September 11th, 2007 | 13 comments

If you’ve been online for more than a day, you know what Google PageRank (PR) is. You may also know that PR is calculated on a page by page basis rather than on a site by site basis as well. Many people are confused about pagerank, thinking it’s worthless. The PR that so many people say is worthless is the toolbar PR, but that’s a whole other story that I explained in a post titled Google PageRank and Alexa Ranking Explained.

What I want to talk about right now though is your internal linking site structure and pagerank leakage. What does your site structure have to do with your pagerank? It actually has a lot to do with it.

First you need to understand what “pagerank leakage” is and what it isn’t. Let’s say you have a page that has an actual PR of 6. That page has 30 outgoing links, both internal links (other links from your site) and external links (links going to other sites on the web). That PR6 page now distributes all of that PR to each of those links. This does NOT mean that the PR6 site is losing pagerank. It’s pagerank will remain. So, linking out to internal and external pages is NOT what PR leakage is!

Hopefully that PR6 page isn’t the only page on the site so now you need to think about the page as a small part of a network. That page, and every one like it, has PR to distribute. If all of these pages are distributing boat loads of PR to external pages (not your own pages) then you are “leaking pagerank” because that “link juice” could have been recycled back into your site making it stronger as a whole.

I’m not saying you should never link to other sites on the web, actually you should be. That’s what the world wide web is all about, and if you’re not linking out you’re not participating in the WWW. What I am saying though is to limit your external links. If you find a good blog post that is related to your post/page then by all means link to it.

Here is where so many people go wrong (including myself until Andy showed me the light). Every single link on your pages receive a percentage of the PR assigned to that page. That means all of the following are taking PR away from your site!!

– Social Bookmarking links (add to google, digg this, etc.)
– Contact pages
– Affiliate Links
– Search Results
– Print Pages
– Blog Rolls (Have you seen the size of some people’s BlogRolls? MANNNN that’s alot of sitewide PR leakage!)

How to prevent PageRank Leakage

Very simple, rel=”nofollow”
Add the rel=”nofollow” attribute to all of your worthless links that shouldn’t be taking from the PR that could be recycling back into your site.
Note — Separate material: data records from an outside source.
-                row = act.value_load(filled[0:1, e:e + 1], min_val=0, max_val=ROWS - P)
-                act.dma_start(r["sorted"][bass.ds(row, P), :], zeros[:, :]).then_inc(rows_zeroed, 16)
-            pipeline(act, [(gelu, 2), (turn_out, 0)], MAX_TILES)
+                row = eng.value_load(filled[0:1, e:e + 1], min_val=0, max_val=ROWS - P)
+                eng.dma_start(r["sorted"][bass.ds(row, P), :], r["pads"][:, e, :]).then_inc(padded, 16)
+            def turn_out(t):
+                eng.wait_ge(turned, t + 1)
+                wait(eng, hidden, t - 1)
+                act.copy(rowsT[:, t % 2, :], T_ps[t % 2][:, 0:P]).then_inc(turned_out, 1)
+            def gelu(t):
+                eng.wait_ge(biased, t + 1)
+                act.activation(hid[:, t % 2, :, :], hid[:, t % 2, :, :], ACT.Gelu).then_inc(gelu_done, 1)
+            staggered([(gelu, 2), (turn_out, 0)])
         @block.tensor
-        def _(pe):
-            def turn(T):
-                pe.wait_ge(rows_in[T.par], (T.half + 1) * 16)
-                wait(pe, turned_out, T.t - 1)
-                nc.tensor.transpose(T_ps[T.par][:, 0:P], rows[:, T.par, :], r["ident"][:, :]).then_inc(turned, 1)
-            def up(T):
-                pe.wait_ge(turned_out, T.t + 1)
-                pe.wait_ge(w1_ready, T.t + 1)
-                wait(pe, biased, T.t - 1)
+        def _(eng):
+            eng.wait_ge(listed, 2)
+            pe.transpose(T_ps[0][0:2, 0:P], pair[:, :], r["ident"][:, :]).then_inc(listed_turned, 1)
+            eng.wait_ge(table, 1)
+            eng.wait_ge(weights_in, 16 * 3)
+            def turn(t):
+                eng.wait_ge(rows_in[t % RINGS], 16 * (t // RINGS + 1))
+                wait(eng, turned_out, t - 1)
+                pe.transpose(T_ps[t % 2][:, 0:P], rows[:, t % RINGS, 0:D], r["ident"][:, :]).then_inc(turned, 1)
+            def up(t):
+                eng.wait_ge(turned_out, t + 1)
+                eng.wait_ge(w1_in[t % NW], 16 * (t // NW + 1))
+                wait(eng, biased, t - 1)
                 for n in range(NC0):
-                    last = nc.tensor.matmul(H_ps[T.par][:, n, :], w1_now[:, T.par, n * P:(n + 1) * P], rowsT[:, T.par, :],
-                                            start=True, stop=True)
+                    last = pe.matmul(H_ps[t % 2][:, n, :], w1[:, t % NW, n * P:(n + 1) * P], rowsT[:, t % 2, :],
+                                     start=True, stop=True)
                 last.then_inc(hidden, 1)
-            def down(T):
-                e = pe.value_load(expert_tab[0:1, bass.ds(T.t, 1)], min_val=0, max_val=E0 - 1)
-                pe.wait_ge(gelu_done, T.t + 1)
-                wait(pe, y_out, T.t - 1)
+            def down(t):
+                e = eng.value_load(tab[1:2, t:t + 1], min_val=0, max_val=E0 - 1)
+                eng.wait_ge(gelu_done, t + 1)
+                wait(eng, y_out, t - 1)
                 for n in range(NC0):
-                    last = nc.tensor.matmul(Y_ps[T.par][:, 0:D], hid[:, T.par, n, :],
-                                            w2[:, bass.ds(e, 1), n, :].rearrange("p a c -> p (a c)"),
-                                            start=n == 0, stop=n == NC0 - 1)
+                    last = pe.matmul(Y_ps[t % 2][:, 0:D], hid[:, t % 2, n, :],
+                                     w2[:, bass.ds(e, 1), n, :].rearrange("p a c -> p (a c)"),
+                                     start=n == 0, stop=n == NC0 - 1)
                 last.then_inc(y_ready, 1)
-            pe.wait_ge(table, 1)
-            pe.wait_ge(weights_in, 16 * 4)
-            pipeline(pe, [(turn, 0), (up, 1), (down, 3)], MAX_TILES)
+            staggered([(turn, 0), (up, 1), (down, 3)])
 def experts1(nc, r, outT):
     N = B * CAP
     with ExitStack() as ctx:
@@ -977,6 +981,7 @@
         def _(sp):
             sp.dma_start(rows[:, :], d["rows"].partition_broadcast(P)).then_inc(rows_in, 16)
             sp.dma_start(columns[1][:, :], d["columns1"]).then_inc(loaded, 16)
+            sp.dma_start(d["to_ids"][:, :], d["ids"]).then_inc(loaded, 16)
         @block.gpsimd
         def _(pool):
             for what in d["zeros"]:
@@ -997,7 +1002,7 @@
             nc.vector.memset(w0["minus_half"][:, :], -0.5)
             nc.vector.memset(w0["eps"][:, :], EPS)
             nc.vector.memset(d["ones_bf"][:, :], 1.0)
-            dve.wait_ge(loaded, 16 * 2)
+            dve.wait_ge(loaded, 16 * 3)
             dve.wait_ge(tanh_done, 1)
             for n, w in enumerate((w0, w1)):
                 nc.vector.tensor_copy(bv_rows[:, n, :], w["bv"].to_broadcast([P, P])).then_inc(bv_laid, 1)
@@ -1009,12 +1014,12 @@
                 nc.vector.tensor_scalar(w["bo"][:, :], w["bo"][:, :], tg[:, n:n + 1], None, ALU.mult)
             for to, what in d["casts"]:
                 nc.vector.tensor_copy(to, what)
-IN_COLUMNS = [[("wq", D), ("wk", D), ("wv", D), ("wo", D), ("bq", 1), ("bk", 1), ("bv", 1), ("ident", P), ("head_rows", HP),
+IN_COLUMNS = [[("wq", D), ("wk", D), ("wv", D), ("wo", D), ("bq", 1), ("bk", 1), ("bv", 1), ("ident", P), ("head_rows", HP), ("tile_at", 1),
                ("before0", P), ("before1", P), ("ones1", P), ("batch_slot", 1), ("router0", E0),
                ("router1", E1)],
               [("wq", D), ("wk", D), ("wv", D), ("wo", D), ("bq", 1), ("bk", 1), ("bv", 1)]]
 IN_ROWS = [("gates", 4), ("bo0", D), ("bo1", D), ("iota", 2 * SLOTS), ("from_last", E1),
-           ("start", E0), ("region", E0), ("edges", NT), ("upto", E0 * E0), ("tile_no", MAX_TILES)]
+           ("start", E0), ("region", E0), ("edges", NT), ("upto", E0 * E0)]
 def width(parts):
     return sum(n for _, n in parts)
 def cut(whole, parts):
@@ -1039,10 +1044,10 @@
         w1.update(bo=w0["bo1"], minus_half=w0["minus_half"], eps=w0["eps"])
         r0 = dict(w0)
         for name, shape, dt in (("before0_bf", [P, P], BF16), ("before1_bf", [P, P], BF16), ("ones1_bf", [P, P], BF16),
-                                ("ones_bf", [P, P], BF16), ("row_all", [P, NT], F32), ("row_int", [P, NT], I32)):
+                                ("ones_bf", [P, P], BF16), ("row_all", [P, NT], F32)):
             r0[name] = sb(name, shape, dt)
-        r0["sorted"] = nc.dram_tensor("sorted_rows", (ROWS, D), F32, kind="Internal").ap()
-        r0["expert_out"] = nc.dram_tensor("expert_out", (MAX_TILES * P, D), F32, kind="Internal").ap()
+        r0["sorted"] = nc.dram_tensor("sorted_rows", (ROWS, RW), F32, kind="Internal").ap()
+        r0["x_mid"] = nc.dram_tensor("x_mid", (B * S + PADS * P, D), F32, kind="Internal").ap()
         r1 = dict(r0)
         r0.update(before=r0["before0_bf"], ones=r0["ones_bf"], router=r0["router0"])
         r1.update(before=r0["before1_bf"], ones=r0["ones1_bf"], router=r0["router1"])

For those who don’t know how, here’s an example:

Normal link: <a href=”http://ez-onlinemoney.com/”>Make Money Online </a>

Normal link with rel=”nofollow” attribute:

<a rel=”nofollow” href=”http://ez-onlinemoney.com/sitemap.html”>Sitemap</a>

Not only will this preserve PR, it will improve the spidering of your site by giving the spiders less to do, pointing them to the money pages.

Now get to work fixing your 5,000,000 sites and when your done come back to leave me a comment ;)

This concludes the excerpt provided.